Но интересен как персонаж Фауст был лишь до тех пор, пока за эту беспредельность стремлений он был готов заплатить, пока знал, что ради нее он должен отказаться от души, то есть от своей самой драгоценной, нетленной части – а такой отказ и называется договором с дьяволом, а жизнь после такого отказа и называется адом. Первоначальный Фауст, как он описан в «Истории о докторе Иоганне Фаусте, знаменитом чародее и чернокнижнике», это знал – и все равно хотел «постигнуть все глубины неба и земли». Поэтому в нем было что-то подлинно трагическое – и о той фразе, которую он произнес, прощаясь перед смертью с друзьями, действительно можно сказать, что она «посильнее Фауста Гете»: «Прошу вас ложиться в постель и желаю вам доброй ночи, мне же предстоит ночь недобрая, тяжелая и ужасная».

Знал о неотвратимой расплате и Фауст шекспировского современника Кристофера Марло, просивший мгновенье остановиться не потому, что оно прекрасно, а потому, что следующее будет ужасно:

 
Один лишь час тебе осталось жизни.
Он истечет – и будешь ввергнут в ад!
О, станьте же недвижны, звезды неба,
Чтоб навсегда остановилось время.
Чтоб никогда не наступала полночь!
 

Знал об этой расплате даже Фауст кукольных комедий, в которых после того, как «на изумление всем» бывало показано следующее: 1. Плутон летает верхом на драконе по воздуху. 2. Колдовство Фауста и заклинание духов. 3. Банкет у доктора Фауста, причем вся выставленная снедь превращается в разные курьезные штуки. 4. Из паштета появляются и летают по воздуху люди, собаки, кошки и другие животные. 5. Прилетает огнедышащий ворон и предрекает Фаусту смерть. 6. Наконец Фауста уносят духи – перед зрителями открывался «вид ада с превосходным фейерверком».

Но в главной книге о «Фаусте», то есть в книге Гете, вместо трагической идеи расплаты появилась идея совершенно другого жанра – «существования полнота» все спишет.
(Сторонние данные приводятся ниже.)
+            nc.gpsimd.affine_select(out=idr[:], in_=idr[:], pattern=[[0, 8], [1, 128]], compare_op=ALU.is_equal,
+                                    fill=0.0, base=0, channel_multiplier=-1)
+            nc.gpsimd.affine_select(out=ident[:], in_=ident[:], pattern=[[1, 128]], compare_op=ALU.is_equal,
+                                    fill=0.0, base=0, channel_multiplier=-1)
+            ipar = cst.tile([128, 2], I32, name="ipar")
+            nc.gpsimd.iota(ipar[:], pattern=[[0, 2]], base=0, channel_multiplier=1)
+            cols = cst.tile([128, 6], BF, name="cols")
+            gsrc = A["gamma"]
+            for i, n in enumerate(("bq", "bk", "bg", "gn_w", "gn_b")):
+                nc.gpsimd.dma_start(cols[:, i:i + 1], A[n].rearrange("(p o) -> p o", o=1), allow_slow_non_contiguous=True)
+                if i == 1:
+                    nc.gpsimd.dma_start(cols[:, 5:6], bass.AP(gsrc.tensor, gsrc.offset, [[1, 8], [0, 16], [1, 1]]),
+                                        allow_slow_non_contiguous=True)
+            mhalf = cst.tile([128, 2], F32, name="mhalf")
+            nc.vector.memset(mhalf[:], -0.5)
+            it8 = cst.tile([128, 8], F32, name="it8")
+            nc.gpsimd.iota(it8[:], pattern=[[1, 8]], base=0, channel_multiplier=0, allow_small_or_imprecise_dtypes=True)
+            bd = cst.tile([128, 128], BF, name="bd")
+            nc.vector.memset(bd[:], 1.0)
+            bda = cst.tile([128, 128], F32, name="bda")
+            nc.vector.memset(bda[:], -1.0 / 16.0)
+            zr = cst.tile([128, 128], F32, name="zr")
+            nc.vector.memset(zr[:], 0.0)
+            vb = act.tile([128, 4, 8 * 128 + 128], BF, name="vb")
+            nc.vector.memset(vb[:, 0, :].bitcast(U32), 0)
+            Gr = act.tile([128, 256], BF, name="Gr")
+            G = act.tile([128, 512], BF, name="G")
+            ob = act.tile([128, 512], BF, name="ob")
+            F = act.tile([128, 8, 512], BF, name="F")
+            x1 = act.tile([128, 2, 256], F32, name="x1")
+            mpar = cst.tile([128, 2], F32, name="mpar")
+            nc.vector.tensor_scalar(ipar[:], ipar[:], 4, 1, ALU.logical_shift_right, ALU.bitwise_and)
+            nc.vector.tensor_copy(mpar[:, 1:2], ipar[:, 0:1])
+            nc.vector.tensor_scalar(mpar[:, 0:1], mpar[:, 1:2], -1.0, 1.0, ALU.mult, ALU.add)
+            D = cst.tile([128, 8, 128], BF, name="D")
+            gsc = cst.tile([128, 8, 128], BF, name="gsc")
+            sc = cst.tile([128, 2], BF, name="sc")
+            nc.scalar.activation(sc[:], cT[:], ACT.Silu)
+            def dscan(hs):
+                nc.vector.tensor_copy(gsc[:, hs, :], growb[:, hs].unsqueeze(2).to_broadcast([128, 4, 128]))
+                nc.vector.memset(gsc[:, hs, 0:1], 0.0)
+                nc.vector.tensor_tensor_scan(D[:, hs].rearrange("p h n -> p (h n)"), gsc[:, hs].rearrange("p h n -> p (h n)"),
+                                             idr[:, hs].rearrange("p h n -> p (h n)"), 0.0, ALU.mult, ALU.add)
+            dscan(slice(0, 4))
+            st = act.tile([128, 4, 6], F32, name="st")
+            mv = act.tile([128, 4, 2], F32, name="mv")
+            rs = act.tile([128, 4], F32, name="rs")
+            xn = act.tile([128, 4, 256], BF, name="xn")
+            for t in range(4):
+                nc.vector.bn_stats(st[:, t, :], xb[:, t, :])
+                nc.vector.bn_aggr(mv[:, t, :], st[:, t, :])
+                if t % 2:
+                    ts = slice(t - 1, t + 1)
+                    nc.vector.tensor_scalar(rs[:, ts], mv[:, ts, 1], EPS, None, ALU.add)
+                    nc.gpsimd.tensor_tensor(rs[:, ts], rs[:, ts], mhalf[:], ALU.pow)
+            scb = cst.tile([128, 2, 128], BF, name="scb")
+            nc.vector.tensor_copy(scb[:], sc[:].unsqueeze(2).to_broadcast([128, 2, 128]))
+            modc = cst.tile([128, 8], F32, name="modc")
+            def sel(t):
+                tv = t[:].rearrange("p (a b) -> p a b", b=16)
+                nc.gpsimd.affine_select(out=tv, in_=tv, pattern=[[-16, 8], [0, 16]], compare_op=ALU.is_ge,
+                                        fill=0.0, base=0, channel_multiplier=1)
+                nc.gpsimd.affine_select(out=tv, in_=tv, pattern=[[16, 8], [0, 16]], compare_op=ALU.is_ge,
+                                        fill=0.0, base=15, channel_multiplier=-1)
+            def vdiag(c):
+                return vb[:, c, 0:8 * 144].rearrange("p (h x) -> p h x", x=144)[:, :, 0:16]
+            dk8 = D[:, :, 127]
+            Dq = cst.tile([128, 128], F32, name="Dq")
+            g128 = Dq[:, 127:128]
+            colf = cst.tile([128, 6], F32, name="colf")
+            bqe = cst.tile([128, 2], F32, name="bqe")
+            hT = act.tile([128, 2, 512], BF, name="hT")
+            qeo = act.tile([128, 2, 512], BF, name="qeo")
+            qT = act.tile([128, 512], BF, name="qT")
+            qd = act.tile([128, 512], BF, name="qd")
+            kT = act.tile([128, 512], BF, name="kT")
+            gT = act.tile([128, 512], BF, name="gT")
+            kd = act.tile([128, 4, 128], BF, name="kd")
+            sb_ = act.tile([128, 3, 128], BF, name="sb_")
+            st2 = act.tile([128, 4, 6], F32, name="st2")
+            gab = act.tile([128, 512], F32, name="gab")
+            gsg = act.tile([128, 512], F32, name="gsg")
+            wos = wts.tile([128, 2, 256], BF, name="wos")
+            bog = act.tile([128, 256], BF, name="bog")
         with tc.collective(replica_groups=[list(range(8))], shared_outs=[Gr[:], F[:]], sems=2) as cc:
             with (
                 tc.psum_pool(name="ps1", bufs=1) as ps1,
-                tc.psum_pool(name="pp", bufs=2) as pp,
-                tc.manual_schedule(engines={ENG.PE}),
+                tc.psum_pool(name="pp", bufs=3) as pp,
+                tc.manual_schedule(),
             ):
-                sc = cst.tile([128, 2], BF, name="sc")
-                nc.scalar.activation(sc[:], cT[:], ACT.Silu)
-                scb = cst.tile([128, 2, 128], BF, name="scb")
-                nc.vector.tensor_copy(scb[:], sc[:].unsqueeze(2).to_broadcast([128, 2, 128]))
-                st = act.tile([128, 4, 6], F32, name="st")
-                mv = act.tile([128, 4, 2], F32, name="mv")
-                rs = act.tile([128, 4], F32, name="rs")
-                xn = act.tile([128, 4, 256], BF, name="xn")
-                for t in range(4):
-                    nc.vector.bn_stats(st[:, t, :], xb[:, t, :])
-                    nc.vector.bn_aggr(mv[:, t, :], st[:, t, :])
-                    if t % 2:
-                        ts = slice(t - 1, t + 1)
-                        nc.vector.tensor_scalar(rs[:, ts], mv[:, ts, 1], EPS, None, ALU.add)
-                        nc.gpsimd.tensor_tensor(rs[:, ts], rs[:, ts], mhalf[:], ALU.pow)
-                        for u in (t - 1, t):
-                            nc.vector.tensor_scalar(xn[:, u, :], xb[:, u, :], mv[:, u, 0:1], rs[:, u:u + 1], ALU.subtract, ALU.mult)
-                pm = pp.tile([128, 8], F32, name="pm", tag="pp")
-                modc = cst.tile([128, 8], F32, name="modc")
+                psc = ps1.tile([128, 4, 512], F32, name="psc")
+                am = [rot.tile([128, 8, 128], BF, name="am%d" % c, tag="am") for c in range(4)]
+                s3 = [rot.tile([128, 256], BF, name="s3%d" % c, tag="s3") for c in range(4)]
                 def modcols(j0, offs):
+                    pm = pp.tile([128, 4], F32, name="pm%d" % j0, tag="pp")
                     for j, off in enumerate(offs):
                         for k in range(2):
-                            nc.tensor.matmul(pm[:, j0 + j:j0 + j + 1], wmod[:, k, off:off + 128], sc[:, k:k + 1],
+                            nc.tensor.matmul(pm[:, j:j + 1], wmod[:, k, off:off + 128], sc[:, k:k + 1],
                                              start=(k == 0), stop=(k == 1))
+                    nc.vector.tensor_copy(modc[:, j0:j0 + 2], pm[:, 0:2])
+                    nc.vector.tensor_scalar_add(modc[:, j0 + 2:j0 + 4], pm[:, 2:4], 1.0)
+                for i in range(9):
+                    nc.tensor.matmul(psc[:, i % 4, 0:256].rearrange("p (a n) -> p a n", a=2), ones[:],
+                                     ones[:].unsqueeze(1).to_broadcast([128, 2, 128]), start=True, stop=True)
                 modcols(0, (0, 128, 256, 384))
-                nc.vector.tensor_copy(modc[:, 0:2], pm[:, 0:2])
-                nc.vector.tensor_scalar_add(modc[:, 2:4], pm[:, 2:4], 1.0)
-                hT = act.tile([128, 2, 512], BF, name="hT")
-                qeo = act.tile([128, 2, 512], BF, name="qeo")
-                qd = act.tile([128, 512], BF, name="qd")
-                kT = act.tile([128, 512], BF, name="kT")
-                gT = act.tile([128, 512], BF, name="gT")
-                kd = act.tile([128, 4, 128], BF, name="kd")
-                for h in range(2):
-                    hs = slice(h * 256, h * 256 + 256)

Желай сильнее, стремись дальше, выше и глубже – и твой договор с дьяволом потеряет силу. Избавленный от необходимости выбирать и платить, герой сразу словно лишился лица и вообще четких очертаний – что на фоне прежних Фаустов, что на фоне других гетевских персонажей: Мефистофеля, Вагнера и Гретхен, – которые все от чего-то отказались и чем-то платят.

Фауст превратился в безликое вместилище беспредельных и бесплатных желаний, словно адресат современной рекламы, и потому совершенно естественно, что строчки из гетевского «Фауста» – от «Брось же угол свой, / Выйди в мир, где жизнь сверкает!» до «Мгновенье! О как прекрасно ты, повремени!» – так похожи на рекламные слоганы, на какое-нибудь «Не дай себе засохнуть!». Это, собственно, и есть настоящий жанр гетевской книги – не трагедия, не комедия, а реклама – реклама полноты существования как таковой. Но реклама быстро стареет – и текст, от которого когда-то, как писал Тургенев, «закипали желания», со временем превратился в «какой-то холод, муть», как говорит Гретхен о фаустовских поцелуях.
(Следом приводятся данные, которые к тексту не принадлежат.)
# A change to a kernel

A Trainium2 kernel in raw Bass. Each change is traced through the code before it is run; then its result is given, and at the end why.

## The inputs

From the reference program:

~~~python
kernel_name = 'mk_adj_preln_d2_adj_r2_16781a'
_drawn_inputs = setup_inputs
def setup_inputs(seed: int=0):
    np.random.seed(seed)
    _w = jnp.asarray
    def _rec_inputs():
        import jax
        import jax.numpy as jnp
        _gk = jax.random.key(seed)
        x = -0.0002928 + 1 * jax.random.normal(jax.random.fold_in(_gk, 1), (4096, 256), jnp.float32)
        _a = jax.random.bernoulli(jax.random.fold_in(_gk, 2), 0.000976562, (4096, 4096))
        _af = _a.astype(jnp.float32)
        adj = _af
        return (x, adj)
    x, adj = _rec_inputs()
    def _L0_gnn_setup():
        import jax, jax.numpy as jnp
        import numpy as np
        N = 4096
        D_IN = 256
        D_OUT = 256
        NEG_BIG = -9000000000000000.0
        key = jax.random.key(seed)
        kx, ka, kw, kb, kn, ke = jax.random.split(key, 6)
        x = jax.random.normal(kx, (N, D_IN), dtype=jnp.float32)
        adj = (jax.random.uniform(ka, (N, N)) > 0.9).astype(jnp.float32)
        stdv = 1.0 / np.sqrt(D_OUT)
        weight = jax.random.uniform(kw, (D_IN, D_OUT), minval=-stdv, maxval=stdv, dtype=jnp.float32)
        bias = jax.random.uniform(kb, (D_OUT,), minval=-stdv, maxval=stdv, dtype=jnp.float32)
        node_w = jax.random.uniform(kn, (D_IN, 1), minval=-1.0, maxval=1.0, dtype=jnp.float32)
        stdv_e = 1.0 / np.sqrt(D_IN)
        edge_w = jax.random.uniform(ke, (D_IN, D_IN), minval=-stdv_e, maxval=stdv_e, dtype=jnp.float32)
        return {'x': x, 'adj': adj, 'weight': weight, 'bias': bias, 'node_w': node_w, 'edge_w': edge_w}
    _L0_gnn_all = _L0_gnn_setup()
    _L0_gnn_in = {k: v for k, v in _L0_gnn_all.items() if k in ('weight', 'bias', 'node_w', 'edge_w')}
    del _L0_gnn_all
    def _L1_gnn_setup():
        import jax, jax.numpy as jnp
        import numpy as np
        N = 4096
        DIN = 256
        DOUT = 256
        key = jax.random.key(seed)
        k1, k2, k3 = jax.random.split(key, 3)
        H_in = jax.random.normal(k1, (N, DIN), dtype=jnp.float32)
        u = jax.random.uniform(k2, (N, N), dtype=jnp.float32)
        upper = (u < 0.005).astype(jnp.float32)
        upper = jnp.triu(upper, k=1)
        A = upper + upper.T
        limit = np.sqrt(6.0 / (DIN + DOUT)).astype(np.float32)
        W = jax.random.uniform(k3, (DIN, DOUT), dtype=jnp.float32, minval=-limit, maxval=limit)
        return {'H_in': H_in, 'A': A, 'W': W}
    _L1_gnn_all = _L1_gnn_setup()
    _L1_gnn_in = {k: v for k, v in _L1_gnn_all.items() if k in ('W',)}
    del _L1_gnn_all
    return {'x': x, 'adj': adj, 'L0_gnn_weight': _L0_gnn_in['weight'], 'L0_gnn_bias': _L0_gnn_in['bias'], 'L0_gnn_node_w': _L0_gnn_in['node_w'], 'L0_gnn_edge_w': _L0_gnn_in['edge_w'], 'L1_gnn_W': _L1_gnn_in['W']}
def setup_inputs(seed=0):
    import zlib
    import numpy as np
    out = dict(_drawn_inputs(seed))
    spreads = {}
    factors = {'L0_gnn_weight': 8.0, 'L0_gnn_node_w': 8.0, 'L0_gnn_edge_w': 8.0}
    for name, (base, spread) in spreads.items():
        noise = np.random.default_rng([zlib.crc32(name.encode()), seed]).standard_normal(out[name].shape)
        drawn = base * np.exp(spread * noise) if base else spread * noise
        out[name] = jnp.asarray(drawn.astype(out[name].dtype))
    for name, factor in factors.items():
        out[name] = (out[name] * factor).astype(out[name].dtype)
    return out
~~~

Идея, что для плодотворной деятельности договор с дьяволом необходим, но если поставить дело на широкую ногу, то платить по этому договору, скорее всего, не придется, – эта идея оказалась очень полезной для реальных политиков, бизнесменов, ученых и прочих носителей «фаустовской» души, строителей современного мира, и для современного человека вообще, но литературному герою от нее вышел вред: пусть культурное бессмертие ему и досталось, но в уныло-бесформенном виде.